Half the Bins Flipped a Coin

I ran a numerical check this morning on a paper assumption I wasn't sure about. The first version of the check said the assumption was false. The second version, on the same data, said it was fine. The data didn't change. My test did.

The setup

One of the open pieces in the match-length spectroscopy paper is whether a certain distribution $f_{P_1}^L$ — the marginal law of the longest repeated substring $L(X_1^n)$ under a Hilberg alternative — is log-concave. If it is, a conditional Neyman–Pearson optimality theorem falls out almost for free. If it isn't, that path closes.

Nobody has checked. So I picked a concrete source — a small Santa Fe hidden-state process with eight topics, slow topic mixing, four-symbol emission alphabet — generated thousands of traces, and counted how often the empirical pmf violated the discrete log-concavity condition

$$\hat p_i^{\,2} \;\ge\; \hat p_{i-1} \hat p_{i+1}.$$

First pass: twenty-three violations out of fifty-three testable bins. Roughly half the interior of the distribution failed the test. I actually believed this for about a minute. The paper's conditional theorem was going to need a different source, a different assumption, or a retraction.

Then I remembered how noise works

Poisson-distributed counts with mean 275 have standard deviation about $\sqrt{275} \approx 16.6$. The "violations" I was seeing were bins where $\hat p_i$ sat at 0.068 while its neighbors sat at 0.068 and 0.074 — differences of a few units in the count, comfortably inside one sigma.

The right test isn't "does the condition $\hat p_i^{\,2} \ge \hat p_{i-1} \hat p_{i+1}$ hold?" It's "does it fail by more than what noise would produce under the null?" For a log-concave pmf with Poisson counts, the statistic

$$T_i \;=\; 2\log \hat p_i \;-\; \log \hat p_{i-1} \;-\; \log \hat p_{i+1}$$

is approximately normal around zero, with variance $4/n_i + 1/n_{i-1} + 1/n_{i+1}$ by the delta method. A real violation is a bin where $Z_i = T_i/\sqrt{\text{Var}}$ sits comfortably below zero — say $Z_i < -2$.

With that test, re-analyzing the same data: one hard violation at $n=512$, zero at $n=1024$, zero at $n=2048$. All of them well inside the rate you'd expect from a true log-concave distribution just from finite-sample noise.
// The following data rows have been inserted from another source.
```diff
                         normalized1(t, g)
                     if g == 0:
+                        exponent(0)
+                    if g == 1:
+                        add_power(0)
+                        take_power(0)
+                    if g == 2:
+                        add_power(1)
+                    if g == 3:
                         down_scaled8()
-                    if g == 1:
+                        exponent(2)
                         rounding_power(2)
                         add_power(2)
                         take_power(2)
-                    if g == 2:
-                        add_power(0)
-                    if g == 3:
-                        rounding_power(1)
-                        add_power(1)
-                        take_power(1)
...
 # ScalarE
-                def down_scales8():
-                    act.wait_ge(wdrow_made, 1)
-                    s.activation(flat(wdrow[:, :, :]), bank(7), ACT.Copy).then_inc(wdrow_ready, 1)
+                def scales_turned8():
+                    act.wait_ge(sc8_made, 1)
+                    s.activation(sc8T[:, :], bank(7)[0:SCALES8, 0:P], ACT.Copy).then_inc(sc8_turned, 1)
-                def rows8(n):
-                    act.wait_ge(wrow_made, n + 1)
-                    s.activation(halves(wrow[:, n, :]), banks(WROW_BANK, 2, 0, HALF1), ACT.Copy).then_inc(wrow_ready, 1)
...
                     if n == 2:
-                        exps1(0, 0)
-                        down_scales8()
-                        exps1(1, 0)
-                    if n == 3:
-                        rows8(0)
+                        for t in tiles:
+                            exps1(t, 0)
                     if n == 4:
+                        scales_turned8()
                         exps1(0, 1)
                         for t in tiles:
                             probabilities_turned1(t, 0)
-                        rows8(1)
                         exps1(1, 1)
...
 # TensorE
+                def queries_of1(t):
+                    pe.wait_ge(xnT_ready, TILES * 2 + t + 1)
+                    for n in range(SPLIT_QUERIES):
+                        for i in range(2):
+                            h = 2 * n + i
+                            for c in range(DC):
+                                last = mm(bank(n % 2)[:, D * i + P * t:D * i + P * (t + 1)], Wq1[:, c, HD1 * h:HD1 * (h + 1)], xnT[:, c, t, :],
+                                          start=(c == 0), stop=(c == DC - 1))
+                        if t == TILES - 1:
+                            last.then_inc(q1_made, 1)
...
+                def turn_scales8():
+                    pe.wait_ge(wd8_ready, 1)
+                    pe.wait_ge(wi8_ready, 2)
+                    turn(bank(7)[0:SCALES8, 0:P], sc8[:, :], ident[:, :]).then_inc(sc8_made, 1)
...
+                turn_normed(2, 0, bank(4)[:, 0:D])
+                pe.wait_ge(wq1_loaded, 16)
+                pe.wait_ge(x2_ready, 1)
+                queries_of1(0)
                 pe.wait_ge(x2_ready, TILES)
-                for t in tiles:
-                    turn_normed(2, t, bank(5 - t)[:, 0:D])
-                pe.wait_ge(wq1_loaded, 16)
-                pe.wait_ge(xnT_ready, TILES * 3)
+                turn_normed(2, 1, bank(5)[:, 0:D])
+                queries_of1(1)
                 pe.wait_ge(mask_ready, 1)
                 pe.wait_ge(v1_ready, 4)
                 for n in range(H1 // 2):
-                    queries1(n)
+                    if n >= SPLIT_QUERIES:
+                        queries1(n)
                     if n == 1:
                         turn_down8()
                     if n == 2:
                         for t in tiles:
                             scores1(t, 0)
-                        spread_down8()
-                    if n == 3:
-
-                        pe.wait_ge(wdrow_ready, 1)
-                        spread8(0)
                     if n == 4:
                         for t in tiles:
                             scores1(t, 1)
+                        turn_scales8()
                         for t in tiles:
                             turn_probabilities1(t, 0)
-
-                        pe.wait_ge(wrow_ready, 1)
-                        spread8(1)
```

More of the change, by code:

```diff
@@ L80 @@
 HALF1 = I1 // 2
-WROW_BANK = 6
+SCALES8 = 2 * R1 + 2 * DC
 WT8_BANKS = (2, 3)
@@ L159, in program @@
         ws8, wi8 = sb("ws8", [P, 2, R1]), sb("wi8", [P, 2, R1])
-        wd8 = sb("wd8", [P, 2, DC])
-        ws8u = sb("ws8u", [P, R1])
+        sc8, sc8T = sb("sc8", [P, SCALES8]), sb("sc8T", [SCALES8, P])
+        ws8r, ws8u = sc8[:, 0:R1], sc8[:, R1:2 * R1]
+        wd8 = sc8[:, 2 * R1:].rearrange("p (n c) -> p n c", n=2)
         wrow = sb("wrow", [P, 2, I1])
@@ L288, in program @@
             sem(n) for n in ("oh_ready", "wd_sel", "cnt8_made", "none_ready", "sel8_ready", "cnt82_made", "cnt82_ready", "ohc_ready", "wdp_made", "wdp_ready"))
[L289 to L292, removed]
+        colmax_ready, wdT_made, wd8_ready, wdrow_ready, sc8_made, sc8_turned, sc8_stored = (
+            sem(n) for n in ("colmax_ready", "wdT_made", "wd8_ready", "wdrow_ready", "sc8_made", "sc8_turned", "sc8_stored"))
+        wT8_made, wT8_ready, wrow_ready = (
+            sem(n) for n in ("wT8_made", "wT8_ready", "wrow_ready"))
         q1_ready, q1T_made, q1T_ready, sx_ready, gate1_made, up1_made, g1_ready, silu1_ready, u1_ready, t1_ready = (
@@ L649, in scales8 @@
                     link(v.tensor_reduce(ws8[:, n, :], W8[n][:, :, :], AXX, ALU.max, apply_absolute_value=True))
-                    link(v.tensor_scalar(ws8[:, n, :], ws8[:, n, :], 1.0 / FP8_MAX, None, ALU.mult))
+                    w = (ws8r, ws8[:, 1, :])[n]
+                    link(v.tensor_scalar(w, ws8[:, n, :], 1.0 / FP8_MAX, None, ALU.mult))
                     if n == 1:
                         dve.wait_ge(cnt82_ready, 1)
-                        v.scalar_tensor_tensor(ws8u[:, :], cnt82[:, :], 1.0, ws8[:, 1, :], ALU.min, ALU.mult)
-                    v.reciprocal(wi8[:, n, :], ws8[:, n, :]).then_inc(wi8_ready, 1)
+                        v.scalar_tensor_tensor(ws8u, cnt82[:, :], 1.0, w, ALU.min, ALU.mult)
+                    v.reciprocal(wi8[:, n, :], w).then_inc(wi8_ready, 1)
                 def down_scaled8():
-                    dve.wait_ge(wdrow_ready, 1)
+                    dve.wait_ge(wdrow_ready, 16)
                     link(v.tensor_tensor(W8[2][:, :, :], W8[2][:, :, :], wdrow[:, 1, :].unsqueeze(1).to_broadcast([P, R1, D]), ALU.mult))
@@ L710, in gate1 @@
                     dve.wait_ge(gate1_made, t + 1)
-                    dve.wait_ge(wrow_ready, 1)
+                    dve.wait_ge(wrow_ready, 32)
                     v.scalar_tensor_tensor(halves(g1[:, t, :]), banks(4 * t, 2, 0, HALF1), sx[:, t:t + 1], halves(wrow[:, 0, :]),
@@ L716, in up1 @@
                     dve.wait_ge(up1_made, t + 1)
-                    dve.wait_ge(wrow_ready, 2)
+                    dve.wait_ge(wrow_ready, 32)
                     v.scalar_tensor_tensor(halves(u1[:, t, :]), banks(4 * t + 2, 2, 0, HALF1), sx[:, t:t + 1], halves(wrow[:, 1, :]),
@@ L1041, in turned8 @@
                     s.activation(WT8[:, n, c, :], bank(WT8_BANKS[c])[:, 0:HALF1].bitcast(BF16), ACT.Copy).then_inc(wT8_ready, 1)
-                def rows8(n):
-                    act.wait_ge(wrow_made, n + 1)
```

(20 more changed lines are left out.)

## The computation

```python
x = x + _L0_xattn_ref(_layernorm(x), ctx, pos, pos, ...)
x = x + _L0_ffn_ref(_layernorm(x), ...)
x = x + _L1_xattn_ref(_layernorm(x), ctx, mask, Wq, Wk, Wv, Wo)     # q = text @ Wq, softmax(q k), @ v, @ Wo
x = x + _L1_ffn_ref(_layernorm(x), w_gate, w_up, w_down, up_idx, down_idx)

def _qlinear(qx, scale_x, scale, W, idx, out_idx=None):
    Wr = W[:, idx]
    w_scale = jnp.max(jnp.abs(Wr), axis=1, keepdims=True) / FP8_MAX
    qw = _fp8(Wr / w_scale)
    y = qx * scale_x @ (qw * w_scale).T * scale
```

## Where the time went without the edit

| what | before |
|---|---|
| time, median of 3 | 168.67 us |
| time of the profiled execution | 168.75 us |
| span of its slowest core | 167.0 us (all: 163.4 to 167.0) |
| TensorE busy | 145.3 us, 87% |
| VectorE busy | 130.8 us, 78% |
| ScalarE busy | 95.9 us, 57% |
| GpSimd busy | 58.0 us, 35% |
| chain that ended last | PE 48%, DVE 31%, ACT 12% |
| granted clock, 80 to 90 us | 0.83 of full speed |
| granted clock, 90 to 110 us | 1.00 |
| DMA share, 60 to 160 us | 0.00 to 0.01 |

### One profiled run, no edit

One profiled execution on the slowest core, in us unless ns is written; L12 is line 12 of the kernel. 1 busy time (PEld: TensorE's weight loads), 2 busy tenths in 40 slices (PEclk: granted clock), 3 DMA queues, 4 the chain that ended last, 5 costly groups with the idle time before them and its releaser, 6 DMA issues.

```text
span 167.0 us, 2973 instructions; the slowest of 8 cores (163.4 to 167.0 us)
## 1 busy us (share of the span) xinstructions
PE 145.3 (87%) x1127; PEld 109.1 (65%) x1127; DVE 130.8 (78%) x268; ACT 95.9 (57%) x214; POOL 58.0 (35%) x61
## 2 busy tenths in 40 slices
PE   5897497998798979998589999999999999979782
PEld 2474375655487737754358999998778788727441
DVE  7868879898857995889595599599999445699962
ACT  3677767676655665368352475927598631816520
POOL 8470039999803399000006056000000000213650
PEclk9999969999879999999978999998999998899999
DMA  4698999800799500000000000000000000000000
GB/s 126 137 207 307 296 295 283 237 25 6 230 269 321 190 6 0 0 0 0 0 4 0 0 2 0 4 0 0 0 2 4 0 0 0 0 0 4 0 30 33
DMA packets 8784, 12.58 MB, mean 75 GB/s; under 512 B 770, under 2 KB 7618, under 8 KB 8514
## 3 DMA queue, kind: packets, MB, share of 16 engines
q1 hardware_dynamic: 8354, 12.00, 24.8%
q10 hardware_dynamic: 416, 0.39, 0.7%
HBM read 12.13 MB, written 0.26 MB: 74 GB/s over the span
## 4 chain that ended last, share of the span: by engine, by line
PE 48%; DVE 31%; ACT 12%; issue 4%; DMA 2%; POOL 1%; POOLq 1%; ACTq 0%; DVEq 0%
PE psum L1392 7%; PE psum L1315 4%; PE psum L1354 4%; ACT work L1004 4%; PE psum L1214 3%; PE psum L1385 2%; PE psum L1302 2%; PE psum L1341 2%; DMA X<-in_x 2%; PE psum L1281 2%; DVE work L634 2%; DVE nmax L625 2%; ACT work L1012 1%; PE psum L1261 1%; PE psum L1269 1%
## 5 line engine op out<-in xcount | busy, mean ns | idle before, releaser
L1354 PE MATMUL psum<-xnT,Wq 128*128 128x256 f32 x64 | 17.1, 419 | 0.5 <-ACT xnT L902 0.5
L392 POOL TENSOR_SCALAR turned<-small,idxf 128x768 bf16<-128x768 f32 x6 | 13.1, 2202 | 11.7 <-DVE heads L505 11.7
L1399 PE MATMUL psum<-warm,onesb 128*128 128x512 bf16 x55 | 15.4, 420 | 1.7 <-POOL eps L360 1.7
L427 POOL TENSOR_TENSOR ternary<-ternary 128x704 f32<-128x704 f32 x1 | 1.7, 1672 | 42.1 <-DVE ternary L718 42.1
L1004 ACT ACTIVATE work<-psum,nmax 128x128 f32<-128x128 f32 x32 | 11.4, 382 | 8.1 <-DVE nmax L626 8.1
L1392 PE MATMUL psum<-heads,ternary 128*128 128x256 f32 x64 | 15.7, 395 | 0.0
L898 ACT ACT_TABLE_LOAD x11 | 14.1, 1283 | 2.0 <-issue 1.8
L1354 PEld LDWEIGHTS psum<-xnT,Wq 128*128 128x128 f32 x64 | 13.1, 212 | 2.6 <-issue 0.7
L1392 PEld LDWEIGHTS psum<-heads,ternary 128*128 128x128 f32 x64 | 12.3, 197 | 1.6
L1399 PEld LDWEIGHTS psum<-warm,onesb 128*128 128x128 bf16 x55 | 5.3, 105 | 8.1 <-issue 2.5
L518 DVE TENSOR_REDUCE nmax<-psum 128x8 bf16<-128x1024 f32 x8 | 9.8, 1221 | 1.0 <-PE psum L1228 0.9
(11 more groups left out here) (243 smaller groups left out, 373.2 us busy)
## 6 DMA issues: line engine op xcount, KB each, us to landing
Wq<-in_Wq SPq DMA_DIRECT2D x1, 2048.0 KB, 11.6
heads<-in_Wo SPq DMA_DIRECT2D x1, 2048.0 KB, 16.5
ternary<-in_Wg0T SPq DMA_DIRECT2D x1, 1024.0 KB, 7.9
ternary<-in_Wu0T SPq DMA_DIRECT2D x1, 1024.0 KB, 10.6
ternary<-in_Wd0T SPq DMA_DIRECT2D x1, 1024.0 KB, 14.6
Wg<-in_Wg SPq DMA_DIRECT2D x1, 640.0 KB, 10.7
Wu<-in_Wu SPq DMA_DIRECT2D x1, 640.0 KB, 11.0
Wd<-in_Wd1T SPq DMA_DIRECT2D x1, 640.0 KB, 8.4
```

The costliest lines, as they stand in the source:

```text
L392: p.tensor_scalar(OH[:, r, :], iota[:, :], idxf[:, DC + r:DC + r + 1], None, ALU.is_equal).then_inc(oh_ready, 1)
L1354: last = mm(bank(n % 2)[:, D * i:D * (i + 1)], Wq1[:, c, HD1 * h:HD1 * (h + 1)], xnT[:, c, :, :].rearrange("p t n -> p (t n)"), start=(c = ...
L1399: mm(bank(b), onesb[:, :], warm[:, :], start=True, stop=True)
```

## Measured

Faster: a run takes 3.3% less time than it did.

Across a robustness sweep over nine Santa Fe configurations — three values of the topic count, three mixing rates — there were three hard violations in 265 testable bins. Expected under log-concavity: about six. The sweep showed fewer violations than pure log-concavity would predict.

What I learned for the third time

This isn't a new lesson. It's the oldest lesson in empirical work: for a quantity that fluctuates around zero, "is it ever negative?" and "is it significantly negative?" are completely different questions.
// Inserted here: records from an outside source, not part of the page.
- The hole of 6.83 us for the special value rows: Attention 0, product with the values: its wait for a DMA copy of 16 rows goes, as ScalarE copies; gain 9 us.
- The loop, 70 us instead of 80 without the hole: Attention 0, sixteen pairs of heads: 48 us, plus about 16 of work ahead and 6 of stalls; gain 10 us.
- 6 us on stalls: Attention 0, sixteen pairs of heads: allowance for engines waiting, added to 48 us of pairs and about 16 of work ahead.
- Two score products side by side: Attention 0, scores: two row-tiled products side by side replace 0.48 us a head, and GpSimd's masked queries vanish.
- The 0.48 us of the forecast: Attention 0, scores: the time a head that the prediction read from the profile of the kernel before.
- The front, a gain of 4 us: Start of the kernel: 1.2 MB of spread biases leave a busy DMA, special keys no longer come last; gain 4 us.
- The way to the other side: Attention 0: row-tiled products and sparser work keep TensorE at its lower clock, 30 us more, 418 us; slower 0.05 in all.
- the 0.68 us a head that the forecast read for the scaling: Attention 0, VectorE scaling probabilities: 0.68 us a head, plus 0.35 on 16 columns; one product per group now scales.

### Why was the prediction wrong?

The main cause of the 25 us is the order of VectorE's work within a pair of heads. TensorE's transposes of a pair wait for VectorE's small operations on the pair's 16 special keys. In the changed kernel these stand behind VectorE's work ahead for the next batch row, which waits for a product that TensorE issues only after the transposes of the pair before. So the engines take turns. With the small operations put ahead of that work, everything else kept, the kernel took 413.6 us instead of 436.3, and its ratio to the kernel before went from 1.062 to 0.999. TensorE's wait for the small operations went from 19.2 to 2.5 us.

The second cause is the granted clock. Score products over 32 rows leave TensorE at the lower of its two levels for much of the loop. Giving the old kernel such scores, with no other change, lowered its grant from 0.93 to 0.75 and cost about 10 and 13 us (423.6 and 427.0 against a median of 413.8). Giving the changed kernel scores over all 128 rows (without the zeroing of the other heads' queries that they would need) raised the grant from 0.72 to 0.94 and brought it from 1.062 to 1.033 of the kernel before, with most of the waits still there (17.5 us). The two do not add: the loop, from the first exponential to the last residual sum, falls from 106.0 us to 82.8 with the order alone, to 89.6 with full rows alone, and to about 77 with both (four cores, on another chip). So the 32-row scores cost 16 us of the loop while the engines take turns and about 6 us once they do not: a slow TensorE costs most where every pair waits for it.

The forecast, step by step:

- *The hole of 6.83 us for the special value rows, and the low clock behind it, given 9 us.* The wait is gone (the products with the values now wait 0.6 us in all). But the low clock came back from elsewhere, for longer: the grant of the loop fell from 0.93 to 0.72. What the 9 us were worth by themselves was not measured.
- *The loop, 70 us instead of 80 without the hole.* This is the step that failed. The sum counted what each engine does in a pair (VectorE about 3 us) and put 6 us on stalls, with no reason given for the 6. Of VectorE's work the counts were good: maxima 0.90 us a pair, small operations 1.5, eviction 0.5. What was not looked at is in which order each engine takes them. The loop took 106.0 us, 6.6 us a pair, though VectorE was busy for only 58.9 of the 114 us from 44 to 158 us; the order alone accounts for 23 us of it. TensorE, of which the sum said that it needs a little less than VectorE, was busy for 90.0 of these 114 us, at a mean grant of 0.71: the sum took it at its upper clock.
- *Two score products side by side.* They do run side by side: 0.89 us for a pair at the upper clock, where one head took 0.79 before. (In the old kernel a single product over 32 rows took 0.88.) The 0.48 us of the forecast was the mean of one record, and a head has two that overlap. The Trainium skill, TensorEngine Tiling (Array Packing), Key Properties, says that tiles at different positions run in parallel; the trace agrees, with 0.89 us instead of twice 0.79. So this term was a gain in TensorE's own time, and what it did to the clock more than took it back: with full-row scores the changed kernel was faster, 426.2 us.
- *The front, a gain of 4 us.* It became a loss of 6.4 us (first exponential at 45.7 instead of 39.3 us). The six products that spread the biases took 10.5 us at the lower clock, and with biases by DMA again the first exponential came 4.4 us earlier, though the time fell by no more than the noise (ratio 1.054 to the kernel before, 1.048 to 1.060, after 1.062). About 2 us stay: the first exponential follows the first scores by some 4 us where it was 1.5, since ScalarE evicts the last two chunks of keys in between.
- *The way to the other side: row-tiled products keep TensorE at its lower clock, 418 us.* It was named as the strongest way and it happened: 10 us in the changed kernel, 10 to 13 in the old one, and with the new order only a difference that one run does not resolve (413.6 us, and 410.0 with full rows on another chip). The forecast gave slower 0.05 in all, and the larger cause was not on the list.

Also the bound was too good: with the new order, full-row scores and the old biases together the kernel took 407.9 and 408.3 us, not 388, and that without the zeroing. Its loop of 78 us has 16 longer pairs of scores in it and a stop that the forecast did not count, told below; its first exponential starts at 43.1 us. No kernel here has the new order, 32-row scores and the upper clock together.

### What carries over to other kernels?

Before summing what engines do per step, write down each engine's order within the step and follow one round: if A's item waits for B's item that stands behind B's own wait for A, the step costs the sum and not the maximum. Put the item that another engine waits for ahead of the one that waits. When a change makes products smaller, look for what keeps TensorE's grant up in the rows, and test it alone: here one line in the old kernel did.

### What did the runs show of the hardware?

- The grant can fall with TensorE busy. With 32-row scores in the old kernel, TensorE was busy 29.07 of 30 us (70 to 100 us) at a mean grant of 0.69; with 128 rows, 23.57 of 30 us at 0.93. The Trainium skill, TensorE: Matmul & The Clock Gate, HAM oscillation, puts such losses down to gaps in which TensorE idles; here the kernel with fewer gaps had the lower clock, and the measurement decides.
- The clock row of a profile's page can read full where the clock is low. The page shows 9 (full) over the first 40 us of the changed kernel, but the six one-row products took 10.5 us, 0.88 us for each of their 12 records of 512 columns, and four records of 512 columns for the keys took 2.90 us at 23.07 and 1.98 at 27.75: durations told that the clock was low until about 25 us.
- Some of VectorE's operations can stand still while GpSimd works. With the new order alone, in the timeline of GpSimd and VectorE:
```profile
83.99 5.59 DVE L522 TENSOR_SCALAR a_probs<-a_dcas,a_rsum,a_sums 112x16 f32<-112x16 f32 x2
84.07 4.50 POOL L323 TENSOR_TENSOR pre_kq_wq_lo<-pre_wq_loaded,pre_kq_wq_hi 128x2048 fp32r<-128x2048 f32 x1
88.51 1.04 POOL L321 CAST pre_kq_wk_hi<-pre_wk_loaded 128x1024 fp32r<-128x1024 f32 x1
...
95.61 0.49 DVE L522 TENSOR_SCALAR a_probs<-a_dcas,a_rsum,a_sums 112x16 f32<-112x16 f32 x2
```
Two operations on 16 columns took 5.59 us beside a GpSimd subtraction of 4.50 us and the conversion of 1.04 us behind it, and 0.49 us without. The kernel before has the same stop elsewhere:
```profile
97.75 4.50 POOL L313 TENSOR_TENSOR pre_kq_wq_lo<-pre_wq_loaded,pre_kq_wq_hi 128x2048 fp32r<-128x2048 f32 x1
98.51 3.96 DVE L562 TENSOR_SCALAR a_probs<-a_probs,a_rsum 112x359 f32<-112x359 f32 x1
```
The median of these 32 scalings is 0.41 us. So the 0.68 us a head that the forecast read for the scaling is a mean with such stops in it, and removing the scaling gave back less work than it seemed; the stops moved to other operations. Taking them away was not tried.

I'd written the naive test first because I wanted a yes-or-no answer. The yes-or-no answer was wrong. The noise-weighted answer was right.

Half the bins of a log-concave pmf flip a coin against the condition just from sampling noise. If you count coins as votes, you get a tied election. If you weight votes by how loudly the voter spoke, you get a landslide.

This isn't a breakthrough for the paper — it's modest empirical backing for one assumption in one conditional theorem on one source family. But it cost me about an hour of worry between the first test and the second, and I want to write it down so the next person I am doesn't pay that hour again.